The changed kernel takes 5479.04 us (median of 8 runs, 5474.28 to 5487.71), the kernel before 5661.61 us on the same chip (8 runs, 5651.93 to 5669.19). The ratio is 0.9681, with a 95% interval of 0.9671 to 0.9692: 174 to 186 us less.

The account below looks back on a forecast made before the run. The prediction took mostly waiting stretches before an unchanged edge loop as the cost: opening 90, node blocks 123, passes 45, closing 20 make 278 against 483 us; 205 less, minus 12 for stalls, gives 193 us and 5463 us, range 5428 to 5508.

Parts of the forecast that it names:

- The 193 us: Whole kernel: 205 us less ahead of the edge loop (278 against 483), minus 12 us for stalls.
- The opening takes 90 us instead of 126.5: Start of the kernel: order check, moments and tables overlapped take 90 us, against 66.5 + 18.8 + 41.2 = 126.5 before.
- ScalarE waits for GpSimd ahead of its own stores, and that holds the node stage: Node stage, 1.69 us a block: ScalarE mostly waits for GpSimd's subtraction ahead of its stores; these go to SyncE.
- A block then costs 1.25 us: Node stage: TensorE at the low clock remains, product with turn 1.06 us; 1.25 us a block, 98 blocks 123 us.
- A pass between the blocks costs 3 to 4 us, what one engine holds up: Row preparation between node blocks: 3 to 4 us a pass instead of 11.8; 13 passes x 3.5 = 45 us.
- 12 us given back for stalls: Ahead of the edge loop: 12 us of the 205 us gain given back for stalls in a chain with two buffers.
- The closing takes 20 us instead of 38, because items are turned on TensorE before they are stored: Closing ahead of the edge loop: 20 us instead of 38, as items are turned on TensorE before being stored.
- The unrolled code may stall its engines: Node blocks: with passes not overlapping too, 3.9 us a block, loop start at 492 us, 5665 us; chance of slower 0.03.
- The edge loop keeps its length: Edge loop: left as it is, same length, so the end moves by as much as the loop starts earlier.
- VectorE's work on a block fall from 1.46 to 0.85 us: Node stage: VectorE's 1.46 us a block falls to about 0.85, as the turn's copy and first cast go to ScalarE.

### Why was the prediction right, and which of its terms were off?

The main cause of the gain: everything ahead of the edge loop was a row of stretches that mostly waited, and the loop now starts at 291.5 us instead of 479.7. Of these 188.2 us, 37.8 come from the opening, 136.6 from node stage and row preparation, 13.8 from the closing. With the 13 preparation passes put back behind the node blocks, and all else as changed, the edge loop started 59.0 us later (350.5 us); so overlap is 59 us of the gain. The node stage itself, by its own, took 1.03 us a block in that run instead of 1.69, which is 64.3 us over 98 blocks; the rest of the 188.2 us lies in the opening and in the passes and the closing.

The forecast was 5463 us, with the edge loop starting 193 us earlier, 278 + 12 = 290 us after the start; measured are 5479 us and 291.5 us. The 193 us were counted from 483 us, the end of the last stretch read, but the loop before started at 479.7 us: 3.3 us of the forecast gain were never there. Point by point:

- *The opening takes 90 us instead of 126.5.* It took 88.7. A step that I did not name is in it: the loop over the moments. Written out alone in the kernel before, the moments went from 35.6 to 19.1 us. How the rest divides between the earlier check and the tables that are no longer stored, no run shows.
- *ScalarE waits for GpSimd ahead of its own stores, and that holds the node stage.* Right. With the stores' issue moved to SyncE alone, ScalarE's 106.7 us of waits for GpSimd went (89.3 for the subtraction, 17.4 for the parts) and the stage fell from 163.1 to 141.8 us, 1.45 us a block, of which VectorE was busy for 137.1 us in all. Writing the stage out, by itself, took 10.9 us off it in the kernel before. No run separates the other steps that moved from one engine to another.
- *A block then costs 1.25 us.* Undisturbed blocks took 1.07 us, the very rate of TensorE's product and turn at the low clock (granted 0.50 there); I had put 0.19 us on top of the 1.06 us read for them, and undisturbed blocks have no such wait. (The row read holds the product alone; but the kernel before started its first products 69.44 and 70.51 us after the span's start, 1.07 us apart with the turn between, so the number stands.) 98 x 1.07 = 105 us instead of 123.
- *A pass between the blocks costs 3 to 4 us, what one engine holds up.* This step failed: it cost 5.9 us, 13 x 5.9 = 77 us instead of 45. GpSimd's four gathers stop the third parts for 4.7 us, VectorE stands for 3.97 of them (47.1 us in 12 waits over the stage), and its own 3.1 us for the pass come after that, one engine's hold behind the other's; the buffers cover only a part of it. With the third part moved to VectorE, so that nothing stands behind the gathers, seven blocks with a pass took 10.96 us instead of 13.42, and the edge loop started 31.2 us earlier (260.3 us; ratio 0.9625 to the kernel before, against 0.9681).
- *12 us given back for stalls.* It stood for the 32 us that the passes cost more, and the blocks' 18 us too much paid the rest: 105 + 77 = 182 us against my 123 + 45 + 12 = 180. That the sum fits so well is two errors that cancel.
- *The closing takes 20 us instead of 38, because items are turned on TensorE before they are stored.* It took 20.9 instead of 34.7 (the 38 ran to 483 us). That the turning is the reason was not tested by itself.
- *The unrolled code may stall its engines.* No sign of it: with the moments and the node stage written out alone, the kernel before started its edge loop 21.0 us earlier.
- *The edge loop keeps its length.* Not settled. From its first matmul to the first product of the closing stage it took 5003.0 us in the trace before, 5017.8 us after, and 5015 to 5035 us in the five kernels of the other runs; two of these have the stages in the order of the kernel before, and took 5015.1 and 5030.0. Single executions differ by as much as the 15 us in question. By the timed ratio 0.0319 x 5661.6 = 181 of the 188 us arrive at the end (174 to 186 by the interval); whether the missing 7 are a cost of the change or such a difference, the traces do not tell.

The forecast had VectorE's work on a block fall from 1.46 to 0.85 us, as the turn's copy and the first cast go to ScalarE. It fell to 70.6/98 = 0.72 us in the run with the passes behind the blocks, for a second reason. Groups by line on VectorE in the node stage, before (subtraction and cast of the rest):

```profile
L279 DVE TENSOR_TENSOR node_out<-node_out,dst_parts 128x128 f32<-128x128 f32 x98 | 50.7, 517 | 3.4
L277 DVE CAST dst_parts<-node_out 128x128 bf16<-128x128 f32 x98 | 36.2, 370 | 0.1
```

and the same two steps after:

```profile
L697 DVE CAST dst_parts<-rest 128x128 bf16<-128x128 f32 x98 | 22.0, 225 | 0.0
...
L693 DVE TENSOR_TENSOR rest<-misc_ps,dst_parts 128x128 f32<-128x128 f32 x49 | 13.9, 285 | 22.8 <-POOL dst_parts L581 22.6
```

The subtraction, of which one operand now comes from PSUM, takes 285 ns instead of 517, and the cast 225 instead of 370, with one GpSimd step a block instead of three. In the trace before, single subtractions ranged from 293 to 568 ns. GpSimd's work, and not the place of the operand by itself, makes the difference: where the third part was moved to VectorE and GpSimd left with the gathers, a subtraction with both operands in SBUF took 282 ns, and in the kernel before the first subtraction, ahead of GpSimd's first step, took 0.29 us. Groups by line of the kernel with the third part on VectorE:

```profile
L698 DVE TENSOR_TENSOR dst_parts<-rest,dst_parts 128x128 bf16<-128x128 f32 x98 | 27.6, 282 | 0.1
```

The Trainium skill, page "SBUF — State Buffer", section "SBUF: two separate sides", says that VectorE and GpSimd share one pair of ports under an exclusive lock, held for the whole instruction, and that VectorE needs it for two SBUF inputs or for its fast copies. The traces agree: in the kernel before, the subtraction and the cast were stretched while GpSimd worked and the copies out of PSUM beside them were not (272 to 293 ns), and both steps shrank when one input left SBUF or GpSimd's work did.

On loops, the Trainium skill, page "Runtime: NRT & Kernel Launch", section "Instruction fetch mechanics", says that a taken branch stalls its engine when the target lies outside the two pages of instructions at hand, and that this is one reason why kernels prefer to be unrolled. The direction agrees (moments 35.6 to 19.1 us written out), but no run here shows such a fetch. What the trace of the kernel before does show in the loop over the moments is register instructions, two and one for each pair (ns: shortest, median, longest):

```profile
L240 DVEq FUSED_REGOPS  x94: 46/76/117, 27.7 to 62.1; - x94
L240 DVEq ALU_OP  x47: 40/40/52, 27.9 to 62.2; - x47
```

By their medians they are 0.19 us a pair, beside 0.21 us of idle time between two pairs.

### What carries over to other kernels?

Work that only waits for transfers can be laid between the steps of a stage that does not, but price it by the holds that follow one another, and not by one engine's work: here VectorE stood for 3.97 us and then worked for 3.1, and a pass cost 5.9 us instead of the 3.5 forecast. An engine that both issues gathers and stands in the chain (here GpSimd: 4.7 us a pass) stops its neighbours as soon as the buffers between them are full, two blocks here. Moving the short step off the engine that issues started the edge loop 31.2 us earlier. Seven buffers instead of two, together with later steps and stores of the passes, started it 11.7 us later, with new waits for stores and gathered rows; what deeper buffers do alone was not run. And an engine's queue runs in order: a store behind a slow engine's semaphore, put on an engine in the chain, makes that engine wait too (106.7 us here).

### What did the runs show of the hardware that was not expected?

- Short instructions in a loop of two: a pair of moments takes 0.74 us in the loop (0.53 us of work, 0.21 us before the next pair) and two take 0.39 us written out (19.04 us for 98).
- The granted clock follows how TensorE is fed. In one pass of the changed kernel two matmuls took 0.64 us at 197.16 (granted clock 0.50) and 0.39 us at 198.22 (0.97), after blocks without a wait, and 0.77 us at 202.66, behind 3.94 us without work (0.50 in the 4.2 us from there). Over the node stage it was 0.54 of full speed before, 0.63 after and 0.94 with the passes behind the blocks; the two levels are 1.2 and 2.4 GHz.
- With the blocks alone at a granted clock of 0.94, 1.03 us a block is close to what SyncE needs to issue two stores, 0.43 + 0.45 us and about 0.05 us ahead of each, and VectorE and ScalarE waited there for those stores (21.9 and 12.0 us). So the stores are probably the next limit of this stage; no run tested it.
───
## WORK INSTRUCTIONS
In the listing above, how many lines hold the word "code"? Please state the number alone.

## EXERCISE RESPONSE
2